Think as if you were a parent: to what extent would you allow your teenager privacy when their SO is in their room?What would you allow them to do?

Alright so I'm going to start off with a recent event that happened with my mom. She had told me previously that she felt uncomfortable with seeing my girlfriend and I underneath the covers or laying in my bed together in general. My house is small and filled with nothing to do so we have no choice but to hang out in my room and to pass the time we like to cuddle closely under my blanket. That's all we do, no sex, no groping, no french kissing- just two people in love that want to hold each other and gaze into each other's eyes. 2 weeks ago my girlfriend was over and my mom saw exactly that: us cuddled under my blanket sleeping. Like literally eyes closed and just laying there together. She was so outraged that she essentially banned my girlfriend from ever coming over because that made her way too uncomfortable.

My question now is... what the hell? Like, we do NOTHING sexual whether it be in my house or anywhere private so I don't see her problem.
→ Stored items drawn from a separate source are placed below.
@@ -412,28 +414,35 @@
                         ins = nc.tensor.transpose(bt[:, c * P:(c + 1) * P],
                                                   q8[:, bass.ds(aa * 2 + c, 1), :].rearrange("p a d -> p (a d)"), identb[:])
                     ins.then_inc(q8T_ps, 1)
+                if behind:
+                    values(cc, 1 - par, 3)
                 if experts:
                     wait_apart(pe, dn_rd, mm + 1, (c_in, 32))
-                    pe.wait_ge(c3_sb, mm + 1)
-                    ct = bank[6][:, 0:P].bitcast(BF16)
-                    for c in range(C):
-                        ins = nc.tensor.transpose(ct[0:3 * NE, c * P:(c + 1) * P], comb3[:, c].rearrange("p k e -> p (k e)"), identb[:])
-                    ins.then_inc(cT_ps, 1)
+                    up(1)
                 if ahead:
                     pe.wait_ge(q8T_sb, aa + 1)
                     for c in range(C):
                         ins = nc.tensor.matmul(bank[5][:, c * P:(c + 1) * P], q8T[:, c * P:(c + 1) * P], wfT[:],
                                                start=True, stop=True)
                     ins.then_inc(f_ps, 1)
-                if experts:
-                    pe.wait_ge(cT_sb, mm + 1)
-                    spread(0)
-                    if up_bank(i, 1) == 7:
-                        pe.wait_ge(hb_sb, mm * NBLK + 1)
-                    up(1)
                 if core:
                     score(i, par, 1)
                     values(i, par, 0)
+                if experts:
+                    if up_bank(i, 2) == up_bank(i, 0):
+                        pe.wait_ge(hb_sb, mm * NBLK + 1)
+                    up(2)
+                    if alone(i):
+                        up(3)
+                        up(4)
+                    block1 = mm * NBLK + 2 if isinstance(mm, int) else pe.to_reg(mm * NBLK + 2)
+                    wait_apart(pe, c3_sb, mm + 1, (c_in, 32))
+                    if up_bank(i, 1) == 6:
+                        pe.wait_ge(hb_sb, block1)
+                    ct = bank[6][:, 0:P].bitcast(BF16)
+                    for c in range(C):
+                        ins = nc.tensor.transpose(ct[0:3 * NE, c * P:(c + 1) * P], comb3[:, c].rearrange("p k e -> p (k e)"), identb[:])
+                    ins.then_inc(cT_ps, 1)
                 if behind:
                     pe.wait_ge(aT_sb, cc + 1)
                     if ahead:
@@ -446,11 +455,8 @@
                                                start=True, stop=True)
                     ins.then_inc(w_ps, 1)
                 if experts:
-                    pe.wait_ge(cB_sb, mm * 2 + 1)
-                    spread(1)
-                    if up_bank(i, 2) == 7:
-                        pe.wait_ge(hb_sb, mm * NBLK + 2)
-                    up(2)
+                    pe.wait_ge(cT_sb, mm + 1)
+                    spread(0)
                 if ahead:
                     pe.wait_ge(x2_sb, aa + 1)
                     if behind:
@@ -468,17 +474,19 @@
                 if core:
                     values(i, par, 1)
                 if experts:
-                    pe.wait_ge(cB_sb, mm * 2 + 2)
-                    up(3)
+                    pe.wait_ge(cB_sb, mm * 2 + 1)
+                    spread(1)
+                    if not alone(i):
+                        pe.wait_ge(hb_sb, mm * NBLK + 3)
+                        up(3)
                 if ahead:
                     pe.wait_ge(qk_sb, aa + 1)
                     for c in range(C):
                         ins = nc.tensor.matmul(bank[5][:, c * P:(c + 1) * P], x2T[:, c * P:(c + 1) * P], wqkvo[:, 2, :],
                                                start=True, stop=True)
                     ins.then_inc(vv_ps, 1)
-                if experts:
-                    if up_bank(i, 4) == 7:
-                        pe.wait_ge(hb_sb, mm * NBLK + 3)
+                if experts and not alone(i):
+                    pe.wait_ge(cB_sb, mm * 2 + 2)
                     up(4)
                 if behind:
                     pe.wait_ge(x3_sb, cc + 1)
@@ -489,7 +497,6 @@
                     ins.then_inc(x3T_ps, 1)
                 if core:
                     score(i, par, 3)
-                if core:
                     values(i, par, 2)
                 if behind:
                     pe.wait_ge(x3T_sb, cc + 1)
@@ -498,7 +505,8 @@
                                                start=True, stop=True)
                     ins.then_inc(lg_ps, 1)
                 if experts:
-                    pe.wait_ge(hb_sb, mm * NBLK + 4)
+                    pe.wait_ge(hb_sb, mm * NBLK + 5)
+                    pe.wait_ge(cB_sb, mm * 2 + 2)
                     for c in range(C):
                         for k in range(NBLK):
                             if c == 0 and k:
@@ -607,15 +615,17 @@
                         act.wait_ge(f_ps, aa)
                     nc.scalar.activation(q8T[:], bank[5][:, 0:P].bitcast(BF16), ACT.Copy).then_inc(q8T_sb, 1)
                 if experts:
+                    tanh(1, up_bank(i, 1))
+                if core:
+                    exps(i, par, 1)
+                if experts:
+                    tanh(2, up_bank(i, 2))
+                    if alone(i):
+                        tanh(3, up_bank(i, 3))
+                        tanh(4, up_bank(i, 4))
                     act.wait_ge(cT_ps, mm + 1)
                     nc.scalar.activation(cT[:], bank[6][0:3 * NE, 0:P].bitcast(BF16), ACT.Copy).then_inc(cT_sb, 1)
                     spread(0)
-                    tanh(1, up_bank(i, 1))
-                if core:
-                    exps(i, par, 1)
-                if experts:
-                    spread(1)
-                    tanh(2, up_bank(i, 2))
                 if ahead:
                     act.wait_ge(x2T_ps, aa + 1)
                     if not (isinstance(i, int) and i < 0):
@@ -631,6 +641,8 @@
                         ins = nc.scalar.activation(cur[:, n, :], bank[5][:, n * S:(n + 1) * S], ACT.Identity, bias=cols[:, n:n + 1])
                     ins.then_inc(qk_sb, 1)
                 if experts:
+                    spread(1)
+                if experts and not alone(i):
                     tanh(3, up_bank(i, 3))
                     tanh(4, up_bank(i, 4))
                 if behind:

We have the doors open and even have the light on when dark because again my mom is too uncomfortable so we try to meet her halfway with that.

Is this overreacting to you or is it justified somehow? Would you trust your teen with a SO in their room with a closed door? What would you let them do- like, are you the "if they're going to have sex at least do it under my roof where it's safe" type, the "don't have sex and you're good" type, or the "3 feet away at all times" type?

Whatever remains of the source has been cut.